GlaxoSmithKline – the giant British pharmaceutical company – is reportedly set to pocket over £1.8bn from its swine flu vaccination.
It now has orders for 290m doses of its vaccine from around the world, following a further 96m orders from nine different countries last month
The Times recommended the acronym GSK should stand for “Giant Swine flu Killing” from now on.
But while GSK chief Andrew Witty admitted the situation “is going to be positive” for GSK, it is “only because we have put ourselves in a position to do it,” he said.
“And we have done that by taking very significant risks over a long time,” added Witty, “diverting a huge amount of resources and doing the research that nobody else has done, so I’m not going to apologise that the company is going to make a return.”
Witty also pointed out that the company is putting aside 50m doses will for free distribution in poorer countries.

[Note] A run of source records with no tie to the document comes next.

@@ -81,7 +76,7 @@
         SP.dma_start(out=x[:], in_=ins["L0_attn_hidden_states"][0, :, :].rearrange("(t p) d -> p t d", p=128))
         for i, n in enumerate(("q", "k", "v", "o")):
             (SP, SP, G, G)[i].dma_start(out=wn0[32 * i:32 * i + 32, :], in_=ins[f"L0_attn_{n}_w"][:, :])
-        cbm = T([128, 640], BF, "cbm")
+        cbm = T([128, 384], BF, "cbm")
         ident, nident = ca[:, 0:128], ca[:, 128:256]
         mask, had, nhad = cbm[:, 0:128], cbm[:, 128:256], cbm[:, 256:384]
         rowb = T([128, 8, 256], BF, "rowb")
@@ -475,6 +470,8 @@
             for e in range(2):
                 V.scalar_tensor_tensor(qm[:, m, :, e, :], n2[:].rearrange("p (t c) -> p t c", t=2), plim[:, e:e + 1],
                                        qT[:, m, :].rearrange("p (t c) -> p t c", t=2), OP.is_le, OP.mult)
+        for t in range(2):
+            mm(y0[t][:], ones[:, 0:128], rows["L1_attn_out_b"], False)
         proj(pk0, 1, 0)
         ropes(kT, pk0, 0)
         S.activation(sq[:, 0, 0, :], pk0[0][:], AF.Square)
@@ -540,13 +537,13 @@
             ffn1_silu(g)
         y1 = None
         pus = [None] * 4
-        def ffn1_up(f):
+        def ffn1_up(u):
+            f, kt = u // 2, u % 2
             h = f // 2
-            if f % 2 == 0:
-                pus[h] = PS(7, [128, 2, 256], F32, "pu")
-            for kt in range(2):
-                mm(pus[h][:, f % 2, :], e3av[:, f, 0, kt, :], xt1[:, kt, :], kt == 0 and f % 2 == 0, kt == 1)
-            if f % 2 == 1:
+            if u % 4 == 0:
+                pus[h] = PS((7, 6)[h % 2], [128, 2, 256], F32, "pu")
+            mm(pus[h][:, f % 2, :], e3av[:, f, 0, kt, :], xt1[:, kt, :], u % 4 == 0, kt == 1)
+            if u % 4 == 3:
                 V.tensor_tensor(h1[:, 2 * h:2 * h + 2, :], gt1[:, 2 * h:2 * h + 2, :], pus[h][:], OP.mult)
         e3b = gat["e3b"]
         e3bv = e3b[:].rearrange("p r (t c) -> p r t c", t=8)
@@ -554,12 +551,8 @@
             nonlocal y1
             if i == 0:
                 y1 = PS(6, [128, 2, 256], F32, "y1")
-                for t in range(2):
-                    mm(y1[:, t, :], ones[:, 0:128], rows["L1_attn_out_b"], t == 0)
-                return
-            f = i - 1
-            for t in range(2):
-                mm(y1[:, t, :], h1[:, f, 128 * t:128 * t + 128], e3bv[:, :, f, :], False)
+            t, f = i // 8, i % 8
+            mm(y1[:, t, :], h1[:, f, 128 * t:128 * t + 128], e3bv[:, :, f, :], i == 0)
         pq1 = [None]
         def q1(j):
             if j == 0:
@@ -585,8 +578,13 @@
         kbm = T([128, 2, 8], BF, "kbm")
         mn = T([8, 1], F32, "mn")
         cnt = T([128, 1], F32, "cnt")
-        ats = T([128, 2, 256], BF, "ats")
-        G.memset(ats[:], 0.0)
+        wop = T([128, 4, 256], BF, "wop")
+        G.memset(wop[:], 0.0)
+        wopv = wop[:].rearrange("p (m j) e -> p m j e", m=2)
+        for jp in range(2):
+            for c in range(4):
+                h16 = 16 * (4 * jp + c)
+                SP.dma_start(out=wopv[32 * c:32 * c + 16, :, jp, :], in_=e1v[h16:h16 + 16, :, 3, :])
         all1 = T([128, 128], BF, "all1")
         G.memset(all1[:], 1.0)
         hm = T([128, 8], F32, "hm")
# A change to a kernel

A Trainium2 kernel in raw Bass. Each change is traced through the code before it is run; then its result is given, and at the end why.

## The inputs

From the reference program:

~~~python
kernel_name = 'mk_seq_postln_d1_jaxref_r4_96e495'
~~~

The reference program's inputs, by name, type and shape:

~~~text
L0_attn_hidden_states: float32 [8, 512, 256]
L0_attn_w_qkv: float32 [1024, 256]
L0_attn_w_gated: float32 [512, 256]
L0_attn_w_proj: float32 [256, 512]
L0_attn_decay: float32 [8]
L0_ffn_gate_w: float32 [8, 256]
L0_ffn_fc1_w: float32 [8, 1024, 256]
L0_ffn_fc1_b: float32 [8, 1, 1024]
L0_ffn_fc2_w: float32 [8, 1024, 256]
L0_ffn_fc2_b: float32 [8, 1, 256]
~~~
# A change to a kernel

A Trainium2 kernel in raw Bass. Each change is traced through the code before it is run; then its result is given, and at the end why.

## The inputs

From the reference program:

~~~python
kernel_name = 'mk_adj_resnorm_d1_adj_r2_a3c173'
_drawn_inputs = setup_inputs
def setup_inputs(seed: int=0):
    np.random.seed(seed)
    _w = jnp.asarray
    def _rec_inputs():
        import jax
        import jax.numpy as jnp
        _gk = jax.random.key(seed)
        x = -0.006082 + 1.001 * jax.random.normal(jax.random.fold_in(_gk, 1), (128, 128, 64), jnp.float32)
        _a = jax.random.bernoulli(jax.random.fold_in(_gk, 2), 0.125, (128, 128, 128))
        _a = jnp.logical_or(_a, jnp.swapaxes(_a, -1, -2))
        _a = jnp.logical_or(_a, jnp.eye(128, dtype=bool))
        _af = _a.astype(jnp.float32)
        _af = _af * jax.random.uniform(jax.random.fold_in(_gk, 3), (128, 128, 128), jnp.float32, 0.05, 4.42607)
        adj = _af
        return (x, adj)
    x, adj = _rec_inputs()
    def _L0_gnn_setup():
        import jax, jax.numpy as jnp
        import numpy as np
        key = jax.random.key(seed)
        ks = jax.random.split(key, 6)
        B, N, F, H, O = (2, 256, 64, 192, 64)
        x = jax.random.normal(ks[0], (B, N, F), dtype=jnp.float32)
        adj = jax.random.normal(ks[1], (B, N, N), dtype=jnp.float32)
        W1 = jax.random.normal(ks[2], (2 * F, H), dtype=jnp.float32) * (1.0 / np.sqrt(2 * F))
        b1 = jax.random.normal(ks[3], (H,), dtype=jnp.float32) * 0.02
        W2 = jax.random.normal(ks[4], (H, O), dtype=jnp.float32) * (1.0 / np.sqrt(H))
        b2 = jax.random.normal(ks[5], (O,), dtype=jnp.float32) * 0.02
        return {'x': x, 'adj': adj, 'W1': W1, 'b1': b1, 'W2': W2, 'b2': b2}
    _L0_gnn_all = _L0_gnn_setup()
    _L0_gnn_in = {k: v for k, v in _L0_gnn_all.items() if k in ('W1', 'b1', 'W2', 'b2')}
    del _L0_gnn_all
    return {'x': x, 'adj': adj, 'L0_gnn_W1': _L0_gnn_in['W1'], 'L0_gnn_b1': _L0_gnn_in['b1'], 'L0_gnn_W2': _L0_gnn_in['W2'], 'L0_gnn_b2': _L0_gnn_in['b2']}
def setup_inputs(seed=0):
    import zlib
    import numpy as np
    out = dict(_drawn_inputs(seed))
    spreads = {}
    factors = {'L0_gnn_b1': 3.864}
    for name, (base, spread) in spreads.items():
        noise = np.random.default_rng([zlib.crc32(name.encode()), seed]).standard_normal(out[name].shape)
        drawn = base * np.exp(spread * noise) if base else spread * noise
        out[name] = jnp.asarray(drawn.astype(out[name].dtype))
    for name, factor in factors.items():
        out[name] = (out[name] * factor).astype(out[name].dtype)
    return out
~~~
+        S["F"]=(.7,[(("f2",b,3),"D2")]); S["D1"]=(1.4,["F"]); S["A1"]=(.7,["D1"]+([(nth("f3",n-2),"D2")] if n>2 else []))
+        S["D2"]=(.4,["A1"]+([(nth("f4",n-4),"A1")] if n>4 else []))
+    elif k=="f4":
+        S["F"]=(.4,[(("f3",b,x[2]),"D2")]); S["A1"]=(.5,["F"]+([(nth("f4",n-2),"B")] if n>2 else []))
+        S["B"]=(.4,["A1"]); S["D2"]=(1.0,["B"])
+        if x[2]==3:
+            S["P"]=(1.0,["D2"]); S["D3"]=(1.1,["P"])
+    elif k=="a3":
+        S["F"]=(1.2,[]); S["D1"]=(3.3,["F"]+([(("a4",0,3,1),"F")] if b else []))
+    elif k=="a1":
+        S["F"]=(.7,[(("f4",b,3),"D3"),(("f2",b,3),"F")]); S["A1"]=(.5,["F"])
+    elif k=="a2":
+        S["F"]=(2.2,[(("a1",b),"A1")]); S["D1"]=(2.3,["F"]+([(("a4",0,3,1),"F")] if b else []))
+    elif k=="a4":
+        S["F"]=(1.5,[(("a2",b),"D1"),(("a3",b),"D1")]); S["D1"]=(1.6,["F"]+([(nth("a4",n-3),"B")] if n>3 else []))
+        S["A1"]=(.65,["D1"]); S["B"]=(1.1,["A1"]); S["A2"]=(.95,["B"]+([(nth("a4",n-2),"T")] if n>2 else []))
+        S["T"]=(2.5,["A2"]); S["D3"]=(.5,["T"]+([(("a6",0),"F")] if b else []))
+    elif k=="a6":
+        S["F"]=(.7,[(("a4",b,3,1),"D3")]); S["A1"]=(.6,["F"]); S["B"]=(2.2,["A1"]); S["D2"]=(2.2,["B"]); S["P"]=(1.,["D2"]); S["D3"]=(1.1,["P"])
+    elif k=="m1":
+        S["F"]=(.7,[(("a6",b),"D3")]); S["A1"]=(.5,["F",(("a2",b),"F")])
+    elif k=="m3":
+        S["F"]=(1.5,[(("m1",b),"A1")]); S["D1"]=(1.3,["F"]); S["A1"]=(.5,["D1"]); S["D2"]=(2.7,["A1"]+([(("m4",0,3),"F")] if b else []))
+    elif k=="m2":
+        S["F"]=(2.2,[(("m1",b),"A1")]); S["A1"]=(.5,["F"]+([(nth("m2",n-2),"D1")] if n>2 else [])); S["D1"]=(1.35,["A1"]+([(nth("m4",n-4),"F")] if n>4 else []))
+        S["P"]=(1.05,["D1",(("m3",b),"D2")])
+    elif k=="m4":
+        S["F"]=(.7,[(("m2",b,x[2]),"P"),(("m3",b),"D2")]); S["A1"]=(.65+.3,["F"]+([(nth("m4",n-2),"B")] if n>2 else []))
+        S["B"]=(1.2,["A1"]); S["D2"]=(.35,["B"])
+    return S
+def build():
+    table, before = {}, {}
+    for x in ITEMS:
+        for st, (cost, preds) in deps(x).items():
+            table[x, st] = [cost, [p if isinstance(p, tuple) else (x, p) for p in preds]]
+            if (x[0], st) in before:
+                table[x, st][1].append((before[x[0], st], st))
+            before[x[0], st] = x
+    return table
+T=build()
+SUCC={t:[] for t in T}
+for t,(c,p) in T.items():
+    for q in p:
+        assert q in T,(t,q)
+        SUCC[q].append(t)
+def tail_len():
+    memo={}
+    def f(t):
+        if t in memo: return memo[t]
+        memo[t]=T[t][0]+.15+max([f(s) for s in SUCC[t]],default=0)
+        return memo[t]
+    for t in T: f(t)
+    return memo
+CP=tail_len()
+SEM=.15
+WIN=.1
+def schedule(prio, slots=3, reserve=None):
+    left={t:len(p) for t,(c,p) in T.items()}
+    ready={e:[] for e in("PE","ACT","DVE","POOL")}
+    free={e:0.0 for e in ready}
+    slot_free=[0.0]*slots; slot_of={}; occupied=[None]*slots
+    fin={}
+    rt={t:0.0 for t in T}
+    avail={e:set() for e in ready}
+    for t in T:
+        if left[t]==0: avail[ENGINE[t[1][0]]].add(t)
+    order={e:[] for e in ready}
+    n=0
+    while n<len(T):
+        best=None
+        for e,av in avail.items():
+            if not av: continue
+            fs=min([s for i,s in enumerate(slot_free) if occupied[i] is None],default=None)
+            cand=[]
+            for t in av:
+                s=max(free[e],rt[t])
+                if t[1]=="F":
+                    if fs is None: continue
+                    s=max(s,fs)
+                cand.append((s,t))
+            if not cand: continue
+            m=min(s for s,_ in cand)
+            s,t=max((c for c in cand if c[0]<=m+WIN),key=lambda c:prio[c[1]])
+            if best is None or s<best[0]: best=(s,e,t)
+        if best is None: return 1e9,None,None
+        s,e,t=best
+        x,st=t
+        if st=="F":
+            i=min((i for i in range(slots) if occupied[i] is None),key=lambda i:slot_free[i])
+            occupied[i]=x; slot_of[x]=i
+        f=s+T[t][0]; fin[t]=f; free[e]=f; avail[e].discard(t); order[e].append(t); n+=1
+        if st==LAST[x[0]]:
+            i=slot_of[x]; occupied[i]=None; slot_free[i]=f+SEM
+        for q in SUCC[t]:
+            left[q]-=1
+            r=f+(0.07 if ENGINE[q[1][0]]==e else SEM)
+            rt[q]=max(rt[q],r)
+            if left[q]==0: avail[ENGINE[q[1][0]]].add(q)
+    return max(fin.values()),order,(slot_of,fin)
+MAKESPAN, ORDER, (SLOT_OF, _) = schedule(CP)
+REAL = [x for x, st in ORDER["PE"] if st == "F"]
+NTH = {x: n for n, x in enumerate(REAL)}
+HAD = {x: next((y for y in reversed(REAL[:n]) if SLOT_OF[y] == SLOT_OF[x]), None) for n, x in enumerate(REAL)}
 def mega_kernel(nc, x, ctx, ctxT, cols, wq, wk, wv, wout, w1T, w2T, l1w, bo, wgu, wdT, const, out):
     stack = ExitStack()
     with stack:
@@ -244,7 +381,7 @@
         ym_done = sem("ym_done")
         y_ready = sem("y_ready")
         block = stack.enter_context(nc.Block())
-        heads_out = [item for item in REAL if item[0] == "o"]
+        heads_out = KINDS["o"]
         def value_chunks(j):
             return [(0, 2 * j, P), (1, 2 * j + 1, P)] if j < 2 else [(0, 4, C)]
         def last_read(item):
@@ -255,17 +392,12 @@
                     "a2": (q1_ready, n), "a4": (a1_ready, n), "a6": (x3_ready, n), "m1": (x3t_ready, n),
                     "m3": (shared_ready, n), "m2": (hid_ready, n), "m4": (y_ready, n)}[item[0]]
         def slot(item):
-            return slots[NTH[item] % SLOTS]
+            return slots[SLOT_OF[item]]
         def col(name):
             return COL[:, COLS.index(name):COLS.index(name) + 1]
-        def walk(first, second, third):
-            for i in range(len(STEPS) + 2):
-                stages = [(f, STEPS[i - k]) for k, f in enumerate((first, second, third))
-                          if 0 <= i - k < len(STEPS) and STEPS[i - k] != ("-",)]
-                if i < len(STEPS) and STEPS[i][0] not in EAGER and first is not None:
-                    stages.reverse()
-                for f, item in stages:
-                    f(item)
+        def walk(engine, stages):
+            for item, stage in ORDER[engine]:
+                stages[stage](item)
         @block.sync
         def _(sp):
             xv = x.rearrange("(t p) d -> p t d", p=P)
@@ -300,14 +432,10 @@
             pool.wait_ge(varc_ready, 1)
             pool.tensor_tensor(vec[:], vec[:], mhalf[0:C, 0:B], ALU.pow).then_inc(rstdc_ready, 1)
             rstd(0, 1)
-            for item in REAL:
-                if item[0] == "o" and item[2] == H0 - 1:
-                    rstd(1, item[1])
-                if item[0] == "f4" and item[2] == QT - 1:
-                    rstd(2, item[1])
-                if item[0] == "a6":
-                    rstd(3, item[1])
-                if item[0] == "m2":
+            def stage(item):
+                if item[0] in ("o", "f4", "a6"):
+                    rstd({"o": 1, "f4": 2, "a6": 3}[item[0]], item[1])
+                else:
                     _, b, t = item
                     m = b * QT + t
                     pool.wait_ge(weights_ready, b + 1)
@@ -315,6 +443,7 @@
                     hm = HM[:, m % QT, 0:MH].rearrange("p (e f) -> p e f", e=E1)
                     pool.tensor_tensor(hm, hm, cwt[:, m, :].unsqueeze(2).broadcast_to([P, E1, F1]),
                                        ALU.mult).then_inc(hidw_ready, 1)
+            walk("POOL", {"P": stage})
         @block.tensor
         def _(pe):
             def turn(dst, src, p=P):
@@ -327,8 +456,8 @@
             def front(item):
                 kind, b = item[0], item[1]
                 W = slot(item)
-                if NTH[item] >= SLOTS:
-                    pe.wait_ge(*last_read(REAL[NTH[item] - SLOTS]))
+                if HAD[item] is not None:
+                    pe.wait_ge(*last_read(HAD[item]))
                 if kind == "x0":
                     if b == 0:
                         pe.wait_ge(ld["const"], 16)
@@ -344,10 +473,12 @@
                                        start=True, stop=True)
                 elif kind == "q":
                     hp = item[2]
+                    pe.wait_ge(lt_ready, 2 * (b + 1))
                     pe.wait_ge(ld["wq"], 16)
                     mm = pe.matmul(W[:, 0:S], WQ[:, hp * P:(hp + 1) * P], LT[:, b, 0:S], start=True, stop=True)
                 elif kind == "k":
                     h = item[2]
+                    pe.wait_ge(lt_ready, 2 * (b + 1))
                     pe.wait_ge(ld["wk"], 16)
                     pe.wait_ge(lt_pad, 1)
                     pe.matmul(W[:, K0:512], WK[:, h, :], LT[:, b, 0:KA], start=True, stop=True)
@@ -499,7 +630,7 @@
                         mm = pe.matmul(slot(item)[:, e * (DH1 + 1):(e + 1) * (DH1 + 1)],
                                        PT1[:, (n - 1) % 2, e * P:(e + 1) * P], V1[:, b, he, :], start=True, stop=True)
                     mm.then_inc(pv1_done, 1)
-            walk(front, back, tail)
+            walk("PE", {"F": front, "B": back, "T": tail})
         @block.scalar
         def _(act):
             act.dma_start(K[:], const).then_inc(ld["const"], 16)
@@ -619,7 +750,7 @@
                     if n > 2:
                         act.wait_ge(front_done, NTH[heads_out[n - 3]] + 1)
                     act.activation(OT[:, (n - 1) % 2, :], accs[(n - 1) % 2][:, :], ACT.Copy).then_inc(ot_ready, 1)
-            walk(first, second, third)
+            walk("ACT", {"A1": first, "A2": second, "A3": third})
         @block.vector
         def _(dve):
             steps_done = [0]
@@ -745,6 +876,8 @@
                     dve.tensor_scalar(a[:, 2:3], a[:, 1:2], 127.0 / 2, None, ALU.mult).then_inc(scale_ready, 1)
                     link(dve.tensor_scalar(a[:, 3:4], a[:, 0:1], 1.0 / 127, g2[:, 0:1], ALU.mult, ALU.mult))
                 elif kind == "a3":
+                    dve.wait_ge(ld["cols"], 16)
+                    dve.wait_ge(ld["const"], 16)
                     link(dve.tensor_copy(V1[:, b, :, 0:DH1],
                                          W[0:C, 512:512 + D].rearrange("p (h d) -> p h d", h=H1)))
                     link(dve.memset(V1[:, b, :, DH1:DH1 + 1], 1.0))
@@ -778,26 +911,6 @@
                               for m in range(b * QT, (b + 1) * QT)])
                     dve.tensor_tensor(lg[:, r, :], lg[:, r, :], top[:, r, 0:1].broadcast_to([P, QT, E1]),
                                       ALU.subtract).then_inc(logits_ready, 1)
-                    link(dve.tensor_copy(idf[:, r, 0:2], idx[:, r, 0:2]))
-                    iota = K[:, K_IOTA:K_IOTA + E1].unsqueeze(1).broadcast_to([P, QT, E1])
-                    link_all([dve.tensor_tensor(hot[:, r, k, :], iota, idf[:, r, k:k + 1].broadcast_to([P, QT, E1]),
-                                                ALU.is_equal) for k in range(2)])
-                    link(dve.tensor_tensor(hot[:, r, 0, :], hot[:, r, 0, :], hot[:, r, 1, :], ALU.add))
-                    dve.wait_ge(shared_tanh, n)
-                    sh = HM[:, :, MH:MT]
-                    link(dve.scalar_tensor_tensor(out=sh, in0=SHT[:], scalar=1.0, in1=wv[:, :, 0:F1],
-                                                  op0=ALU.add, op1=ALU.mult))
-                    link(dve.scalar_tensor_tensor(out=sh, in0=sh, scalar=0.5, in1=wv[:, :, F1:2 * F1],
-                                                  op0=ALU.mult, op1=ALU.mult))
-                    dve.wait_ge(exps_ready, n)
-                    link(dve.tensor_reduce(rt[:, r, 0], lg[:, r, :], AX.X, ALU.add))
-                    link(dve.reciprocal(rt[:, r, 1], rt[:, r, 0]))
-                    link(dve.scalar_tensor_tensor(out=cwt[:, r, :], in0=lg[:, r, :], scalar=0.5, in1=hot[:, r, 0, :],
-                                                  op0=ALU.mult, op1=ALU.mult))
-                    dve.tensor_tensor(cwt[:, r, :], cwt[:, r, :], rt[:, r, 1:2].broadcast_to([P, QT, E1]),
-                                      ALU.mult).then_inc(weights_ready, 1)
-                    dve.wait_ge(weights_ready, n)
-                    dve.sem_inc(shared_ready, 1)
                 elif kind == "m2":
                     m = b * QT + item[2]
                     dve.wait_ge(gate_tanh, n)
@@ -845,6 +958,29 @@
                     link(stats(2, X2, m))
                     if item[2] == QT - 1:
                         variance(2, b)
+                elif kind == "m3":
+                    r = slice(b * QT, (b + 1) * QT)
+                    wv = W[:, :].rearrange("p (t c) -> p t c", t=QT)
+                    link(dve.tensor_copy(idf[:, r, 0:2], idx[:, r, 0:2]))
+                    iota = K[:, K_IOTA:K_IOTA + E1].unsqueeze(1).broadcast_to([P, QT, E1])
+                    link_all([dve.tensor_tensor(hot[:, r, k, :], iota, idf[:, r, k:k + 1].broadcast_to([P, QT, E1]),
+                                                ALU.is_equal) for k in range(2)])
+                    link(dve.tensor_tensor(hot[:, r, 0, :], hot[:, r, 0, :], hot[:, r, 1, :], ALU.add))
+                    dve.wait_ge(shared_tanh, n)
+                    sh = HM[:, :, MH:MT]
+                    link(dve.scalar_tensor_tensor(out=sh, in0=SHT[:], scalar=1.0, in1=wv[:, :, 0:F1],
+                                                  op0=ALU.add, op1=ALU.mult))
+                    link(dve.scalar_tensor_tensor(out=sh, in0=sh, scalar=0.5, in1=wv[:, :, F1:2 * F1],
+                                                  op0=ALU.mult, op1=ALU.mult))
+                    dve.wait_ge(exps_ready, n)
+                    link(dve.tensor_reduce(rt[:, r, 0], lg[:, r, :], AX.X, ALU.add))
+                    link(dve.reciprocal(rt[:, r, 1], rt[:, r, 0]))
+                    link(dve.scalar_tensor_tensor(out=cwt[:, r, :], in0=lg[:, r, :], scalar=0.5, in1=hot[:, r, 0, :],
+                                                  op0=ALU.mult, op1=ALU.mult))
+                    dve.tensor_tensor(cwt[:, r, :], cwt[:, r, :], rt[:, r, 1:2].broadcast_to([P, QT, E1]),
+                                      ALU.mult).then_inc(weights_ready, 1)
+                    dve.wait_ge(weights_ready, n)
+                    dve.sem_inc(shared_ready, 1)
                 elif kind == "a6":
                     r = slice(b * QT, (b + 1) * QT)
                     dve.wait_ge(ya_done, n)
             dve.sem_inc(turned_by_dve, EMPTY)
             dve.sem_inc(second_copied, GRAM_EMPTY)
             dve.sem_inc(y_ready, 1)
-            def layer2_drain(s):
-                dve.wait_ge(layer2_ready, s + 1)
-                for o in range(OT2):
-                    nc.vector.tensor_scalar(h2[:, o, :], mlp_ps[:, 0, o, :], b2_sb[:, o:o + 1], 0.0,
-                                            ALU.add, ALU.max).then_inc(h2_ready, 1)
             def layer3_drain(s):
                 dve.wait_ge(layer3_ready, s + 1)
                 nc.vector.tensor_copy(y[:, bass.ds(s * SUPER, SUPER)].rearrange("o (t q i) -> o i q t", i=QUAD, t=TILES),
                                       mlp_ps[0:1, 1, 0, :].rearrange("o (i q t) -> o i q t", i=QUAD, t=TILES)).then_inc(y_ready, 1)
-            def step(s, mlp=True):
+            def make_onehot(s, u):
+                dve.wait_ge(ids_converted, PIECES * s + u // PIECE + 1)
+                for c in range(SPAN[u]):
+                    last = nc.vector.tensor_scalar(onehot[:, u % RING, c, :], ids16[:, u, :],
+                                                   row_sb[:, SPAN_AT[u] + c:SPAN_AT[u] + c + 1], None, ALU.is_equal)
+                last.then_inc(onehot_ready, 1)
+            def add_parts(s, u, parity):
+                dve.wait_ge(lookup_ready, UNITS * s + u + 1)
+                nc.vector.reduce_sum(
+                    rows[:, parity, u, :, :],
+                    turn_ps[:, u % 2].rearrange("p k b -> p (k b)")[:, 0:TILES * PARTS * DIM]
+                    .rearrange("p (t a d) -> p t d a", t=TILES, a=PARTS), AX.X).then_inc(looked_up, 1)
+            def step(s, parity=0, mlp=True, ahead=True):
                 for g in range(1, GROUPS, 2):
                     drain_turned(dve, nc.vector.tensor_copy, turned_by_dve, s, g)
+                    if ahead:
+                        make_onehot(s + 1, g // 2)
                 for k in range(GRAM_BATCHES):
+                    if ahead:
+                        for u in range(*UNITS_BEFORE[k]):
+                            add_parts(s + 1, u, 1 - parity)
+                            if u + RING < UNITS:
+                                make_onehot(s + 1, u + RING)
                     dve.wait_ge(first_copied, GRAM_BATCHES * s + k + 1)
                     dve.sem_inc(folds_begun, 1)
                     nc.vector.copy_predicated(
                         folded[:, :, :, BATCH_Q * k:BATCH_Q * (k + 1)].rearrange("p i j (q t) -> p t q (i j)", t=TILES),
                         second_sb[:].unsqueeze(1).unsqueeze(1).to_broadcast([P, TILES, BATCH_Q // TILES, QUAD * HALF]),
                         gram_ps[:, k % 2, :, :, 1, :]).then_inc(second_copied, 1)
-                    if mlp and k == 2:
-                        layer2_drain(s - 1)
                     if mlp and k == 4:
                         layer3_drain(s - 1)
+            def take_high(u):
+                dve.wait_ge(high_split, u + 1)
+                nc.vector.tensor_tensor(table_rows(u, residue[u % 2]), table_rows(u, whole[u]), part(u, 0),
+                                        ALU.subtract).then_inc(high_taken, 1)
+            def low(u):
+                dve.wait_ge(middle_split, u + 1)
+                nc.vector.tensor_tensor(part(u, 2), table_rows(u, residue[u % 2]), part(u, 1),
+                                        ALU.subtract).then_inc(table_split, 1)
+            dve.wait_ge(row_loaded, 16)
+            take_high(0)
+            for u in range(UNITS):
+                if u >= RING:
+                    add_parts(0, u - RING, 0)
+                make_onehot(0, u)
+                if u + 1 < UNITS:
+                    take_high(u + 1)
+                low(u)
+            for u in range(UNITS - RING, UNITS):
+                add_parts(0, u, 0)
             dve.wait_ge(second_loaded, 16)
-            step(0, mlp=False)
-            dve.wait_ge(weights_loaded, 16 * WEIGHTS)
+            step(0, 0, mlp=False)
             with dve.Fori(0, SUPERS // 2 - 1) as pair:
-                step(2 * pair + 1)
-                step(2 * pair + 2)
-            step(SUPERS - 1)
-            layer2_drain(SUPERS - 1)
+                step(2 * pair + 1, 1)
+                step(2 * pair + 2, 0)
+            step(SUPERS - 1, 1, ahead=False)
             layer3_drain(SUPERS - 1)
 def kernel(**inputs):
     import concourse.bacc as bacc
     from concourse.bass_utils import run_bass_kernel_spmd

Fellow pharma Roche is expected to make around £1.2bn from sales of Tamiflu, the current antiviral being given to swine flu sufferers. The drug, which is used to treat most other strains of flu as well, is distributed by Roche but is actually made by a smaller manufacturer, Gilead. The need for specialist swine flu drugs as well as Tamiflu is critical though, as cases of resistance from the virus to the traditional drug are arising.
The UK has ordered 130m doses over four years from GSK and one of its rivals Baxter, in a deal is worth over £150m.
GSK’s first batch of its vaccine is expected to begin shipping next month. Other pharmas commissioned by the World Health Organisation to make swine flu drugs include Baxter of the US, the Swiss based Novartis and France’s Sanofi-Aventis.